Q: You mentioned earlier that regulatory uncertainty was like one of the major challenges. How do you navigate such regulatory uncertainty and what would you want from the incoming administration in the US in order to help the clean hydrogen industry?

A: You always want options and the ability for a project to pivot as much as possible. Part of that is site selection and market potential, but also being aware of the regulatory environment, as you mentioned, and how that impacts your projects from a fundamental perspective and risk profile.

As a part of that, having a sound government relations and communication strategy and underpinning that with quality relationships is really key to navigating that uncertainty. Awareness and information is key, and you have to be able to get the right information in a timely manner to determine if you're going to pivot,stay the course, wait it out move on a variety of different strategic decisions. From a go forward perspective, definitely we'd like to see clarity on the IRA in a positive finality, that would be the first item. 

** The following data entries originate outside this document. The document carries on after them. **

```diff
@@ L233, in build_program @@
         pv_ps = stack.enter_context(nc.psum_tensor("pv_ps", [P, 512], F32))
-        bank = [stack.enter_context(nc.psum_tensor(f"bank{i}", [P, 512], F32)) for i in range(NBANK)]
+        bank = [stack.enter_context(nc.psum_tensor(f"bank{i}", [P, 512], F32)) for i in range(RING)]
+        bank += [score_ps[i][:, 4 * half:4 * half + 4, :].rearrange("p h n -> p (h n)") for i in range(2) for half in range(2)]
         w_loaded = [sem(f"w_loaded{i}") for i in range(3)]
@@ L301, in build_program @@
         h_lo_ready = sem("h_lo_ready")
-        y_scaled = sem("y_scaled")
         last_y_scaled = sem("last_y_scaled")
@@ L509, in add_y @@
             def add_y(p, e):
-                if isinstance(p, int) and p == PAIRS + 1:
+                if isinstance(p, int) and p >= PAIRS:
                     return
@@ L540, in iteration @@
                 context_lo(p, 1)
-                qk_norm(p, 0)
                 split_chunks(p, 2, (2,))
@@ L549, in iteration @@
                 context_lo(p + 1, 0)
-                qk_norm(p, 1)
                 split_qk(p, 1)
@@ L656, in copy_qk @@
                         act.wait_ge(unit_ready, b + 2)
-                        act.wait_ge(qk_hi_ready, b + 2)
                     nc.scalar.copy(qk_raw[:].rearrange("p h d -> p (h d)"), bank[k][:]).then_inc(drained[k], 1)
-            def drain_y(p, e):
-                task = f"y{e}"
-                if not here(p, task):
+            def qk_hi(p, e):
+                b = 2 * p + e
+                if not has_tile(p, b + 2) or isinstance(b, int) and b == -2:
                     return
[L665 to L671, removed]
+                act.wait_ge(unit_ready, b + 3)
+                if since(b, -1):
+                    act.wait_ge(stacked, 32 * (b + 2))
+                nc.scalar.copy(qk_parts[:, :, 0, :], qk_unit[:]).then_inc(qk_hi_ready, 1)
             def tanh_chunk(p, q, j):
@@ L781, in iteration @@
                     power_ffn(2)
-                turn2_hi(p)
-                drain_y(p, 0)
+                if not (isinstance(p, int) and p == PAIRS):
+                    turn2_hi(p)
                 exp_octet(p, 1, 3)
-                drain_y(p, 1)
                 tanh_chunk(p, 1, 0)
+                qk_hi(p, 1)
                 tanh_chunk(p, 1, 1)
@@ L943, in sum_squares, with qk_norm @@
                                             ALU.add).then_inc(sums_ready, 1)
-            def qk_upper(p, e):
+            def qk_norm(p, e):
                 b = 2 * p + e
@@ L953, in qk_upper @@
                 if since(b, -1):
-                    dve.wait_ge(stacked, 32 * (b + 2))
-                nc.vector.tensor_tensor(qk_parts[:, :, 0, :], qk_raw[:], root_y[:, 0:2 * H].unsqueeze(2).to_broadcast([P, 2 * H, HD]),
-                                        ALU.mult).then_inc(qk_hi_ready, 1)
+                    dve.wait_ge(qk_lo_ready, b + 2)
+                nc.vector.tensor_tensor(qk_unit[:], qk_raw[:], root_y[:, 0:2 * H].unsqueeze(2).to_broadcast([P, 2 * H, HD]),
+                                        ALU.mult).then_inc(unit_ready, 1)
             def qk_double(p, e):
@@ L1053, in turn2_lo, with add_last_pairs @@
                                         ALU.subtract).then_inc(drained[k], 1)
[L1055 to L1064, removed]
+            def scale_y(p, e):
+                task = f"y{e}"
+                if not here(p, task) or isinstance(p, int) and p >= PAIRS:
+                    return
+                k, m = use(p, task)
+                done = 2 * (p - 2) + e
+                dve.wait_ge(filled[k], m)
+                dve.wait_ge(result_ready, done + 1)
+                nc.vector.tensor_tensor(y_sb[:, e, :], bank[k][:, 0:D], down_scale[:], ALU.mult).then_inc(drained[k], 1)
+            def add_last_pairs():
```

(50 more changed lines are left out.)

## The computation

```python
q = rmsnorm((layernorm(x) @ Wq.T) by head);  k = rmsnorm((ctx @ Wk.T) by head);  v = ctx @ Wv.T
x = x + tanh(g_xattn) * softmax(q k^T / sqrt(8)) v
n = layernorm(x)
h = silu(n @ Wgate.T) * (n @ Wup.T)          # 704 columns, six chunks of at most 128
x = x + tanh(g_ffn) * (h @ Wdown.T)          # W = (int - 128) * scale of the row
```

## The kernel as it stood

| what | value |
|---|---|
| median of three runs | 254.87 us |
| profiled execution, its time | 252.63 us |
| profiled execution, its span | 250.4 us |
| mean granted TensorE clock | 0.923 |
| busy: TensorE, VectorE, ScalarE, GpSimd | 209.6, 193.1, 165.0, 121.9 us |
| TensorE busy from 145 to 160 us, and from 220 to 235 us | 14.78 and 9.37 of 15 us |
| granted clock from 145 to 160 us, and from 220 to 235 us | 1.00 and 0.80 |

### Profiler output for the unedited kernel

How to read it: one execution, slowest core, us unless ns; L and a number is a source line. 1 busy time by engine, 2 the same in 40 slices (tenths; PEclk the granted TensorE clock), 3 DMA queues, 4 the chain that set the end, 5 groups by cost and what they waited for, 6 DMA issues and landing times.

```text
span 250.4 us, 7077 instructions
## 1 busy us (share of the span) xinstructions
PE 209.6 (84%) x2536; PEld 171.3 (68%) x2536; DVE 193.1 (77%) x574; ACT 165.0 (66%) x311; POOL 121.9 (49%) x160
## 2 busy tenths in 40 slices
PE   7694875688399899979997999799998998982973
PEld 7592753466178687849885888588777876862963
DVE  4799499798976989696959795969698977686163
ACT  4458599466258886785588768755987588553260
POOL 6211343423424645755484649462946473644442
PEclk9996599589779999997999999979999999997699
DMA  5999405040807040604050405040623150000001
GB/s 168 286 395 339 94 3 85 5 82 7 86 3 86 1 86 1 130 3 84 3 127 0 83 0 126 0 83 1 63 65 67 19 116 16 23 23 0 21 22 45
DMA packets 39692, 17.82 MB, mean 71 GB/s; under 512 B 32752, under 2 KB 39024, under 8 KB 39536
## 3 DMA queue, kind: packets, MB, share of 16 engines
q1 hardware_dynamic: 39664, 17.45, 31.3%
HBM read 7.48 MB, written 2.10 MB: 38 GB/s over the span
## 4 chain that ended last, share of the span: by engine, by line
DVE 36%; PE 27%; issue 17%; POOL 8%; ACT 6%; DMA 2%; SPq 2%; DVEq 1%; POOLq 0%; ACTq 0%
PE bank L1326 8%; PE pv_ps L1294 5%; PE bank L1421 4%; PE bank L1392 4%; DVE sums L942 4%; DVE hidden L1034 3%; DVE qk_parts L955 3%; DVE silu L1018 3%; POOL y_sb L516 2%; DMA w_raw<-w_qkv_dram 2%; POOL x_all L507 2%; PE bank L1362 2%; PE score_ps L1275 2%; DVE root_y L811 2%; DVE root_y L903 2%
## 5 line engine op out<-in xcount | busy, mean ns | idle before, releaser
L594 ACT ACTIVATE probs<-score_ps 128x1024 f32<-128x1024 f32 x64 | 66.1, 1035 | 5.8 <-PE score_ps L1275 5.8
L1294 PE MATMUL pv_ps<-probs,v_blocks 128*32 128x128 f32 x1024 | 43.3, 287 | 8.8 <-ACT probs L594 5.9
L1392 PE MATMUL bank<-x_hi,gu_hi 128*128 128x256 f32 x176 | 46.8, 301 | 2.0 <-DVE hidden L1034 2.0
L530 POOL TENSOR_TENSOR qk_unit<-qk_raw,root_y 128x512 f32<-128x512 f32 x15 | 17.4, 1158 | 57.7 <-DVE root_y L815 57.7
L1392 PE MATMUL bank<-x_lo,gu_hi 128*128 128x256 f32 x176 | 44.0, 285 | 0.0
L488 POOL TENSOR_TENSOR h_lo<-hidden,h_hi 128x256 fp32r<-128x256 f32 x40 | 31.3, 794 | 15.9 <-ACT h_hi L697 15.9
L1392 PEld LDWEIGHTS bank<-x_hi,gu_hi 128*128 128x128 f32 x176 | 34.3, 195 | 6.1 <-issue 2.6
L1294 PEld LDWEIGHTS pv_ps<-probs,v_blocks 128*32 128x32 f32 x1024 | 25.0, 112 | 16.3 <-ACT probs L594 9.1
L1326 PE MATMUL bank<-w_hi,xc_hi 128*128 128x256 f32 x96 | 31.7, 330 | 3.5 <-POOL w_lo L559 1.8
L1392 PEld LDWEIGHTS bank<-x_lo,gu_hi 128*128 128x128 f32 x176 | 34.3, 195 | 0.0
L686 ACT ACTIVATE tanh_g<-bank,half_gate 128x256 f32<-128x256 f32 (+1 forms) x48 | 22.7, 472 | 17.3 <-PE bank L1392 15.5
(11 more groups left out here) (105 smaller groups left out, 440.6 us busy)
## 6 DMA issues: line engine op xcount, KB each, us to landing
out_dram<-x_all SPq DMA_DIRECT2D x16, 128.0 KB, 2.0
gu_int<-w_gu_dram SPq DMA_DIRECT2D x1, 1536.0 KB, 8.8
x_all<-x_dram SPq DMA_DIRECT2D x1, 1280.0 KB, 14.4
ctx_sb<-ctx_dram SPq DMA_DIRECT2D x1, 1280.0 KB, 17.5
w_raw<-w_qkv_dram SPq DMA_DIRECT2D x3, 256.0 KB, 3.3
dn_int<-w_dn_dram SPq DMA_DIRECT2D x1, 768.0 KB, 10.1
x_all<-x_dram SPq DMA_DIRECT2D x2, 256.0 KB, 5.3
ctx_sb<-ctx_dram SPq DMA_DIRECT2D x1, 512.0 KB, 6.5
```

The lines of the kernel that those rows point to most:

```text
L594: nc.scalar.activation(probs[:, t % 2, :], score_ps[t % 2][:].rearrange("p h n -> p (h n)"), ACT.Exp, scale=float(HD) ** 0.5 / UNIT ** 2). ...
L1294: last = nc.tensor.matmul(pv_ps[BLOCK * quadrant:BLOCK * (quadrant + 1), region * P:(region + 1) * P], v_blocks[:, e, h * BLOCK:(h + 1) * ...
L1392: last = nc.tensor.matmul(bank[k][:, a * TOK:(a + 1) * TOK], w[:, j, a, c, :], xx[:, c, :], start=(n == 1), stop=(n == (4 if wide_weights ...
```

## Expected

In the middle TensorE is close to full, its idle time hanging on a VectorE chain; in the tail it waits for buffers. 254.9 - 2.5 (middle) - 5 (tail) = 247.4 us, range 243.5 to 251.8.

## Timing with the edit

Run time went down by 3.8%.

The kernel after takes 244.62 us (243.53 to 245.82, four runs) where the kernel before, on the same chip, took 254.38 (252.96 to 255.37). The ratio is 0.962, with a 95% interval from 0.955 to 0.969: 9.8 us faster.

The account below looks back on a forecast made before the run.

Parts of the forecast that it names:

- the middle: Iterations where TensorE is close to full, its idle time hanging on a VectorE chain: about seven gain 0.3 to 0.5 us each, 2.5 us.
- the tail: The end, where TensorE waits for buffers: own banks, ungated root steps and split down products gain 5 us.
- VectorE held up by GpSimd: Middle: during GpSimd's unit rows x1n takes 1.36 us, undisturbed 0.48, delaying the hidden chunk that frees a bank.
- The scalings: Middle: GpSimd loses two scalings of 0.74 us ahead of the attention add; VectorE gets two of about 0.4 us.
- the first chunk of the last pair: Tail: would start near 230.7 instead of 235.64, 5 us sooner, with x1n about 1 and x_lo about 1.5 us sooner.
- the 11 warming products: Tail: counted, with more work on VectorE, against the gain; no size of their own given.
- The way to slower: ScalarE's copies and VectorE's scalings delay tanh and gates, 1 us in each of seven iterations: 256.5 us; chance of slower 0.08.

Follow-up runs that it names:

Second, as I mentioned, would be demand-side support mechanisms to help overcome that adoption inertia that we see in the markets. And I think third, a positive regulatory environment to help progress permitting of these projects. Hydrogen and hydrogen derivatives are sometimes a new language, depending on what region you're in, and that can prove to be challenging. So, having a regulatory environment that can help us progress through that in a responsible and timely fashion is only a positive for us.

 

Q: Where globally have you seen the greatest success in the build-out of hydrogen and ammonia projects? And what lessons do you think can be applied in the US?

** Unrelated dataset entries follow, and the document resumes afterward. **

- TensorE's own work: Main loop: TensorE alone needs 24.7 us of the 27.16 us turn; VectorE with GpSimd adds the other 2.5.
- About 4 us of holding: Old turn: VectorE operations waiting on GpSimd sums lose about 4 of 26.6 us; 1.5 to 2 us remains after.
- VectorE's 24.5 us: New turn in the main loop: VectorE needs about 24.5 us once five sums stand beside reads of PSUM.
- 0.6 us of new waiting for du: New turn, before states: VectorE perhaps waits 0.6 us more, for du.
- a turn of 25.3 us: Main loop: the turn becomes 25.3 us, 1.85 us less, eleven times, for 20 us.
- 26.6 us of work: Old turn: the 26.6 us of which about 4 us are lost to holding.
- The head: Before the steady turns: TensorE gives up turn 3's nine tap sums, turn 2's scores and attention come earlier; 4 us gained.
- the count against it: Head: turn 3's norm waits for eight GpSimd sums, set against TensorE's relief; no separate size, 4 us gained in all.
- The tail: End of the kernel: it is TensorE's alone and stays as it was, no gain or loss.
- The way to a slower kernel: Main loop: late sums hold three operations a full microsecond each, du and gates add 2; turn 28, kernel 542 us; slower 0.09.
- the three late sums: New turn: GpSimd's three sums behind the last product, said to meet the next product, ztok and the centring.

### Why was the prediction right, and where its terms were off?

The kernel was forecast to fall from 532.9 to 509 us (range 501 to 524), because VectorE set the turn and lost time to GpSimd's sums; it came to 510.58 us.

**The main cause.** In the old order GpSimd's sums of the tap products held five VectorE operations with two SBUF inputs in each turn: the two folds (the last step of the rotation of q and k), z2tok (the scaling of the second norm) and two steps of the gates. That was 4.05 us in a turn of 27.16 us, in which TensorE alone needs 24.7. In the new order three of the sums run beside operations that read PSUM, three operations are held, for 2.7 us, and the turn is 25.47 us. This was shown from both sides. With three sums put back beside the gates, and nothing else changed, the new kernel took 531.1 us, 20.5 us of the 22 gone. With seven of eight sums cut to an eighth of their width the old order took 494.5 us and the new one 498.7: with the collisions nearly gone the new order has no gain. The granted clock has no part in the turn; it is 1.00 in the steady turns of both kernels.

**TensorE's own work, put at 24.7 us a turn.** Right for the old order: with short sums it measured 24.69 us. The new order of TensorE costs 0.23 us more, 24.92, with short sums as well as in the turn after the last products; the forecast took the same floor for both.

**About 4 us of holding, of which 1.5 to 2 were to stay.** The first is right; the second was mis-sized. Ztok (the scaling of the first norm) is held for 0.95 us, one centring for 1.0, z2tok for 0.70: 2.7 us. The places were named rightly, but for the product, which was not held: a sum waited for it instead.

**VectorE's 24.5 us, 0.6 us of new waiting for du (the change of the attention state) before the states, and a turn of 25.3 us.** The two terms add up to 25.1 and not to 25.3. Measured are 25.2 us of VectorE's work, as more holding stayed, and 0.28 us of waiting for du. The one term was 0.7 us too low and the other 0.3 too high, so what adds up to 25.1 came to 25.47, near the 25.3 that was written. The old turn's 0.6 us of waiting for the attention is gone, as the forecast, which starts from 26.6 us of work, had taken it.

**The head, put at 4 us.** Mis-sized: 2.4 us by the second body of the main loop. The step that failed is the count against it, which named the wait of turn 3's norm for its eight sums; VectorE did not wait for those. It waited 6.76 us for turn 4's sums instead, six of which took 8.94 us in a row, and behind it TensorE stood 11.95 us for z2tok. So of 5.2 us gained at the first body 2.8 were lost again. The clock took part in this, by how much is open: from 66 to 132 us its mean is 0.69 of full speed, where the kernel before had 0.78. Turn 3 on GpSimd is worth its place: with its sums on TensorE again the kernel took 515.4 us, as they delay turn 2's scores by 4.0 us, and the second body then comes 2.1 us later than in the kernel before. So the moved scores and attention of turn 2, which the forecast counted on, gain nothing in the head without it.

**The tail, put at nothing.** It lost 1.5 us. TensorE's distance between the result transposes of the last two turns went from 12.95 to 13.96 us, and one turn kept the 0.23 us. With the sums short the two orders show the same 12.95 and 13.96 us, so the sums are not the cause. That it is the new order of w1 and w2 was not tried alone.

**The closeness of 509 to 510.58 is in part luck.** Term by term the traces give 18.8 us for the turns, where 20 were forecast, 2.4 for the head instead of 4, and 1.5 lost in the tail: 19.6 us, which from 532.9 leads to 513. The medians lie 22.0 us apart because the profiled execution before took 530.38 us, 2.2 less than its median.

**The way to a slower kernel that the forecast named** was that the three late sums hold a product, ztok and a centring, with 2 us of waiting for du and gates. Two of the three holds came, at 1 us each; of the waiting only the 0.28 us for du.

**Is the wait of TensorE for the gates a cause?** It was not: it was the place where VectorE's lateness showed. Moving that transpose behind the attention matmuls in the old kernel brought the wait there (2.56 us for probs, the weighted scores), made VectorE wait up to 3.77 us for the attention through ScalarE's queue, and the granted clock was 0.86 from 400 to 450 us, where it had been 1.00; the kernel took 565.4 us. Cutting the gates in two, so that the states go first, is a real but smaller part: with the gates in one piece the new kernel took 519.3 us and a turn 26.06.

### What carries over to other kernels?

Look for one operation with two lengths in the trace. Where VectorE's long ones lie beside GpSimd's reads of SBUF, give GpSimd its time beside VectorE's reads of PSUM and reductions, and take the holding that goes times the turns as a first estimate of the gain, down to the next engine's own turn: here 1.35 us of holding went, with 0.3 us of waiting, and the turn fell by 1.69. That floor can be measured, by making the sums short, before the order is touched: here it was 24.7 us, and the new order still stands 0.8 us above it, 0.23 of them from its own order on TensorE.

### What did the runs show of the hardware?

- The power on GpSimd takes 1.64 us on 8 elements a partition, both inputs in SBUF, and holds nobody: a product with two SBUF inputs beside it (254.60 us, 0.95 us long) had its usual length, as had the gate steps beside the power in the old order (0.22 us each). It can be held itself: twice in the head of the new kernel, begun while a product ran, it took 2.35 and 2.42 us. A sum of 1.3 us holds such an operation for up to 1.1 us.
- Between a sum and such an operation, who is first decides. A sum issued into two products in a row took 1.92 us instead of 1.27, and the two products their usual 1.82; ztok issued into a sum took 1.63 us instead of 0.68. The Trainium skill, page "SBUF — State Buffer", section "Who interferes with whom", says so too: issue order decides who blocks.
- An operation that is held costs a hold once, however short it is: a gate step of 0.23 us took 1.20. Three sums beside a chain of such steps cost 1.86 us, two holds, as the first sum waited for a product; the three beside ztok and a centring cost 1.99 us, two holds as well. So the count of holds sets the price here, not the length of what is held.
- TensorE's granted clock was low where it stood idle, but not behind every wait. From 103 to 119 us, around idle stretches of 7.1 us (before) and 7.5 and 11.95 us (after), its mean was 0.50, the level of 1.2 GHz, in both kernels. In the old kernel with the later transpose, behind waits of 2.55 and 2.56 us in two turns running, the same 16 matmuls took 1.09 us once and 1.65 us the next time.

A: The hydrogen and ammonia market is definitely emerging – I will say ammonia has been around a long time, but not some of the feedstock that goes into that in terms of production and even storage. I’d say the EU, through its clear policy incentives and regulatory support – when you look at things like the Renewable Energy Directive and the REPowerEU and others – it provides a framework, expectations, timelines and targets. 

I would also mention that the Middle East has been seeing success through billions of dollars of investment and progressing large-scale projects. When looking at the resource mix and availability there, I think that region has high potential for hydrogen and hydrogen derivatives. Between those leading regions, I think a few things could be translated to the US. The one we have already touched on is supportive and clear policy, I think that is key. And then I think another one too is that there's a broad geography and broad resource availability in the US. 

I think embracing those resources – not only from a wind and solar but also a geothermal and geology perspective – can help progress our industry forward. It's leveraging the positives that we have in the projects that we do.

 

Q: What is your outlook for the future and what do you want from the industry as you look ahead?

A: I'm certainly optimistic about hydrogen and its derivatives, ammonia and others. But I'd say the progress has been slow, I think for a variety of reasons, some of which we've discussed. But I'll also say the industry has had its fair share of empty projects. The more of those projects get announced and subsequently evaporate and go nowhere, the more that slows the broader industry. I think it's incumbent upon us to ensure that we are diligent in the projects we develop.

I would say maybe even a longer-term view and a general market opinion is, when it comes to hydrogen, I see a market where, instead of talking about green or blue hydrogen and ammonia and it becomes more of an index on a no-to-low-carbon scale. I think that creates a clear dialog framework, enables flexibility on how the end product is made or mixed, but also moves the production to a more technology-agnostic discussion. So, having that technology-agnostic hydrogen ammonia be categorized by no-to-low carbon – a CI score, carbon index score, carbon footprint score, whatever you want to call it – I could see us moving in that direction. But I think probably a bit more progress needs to be made, and industry needs to have a better foothold, and larger installed capacity.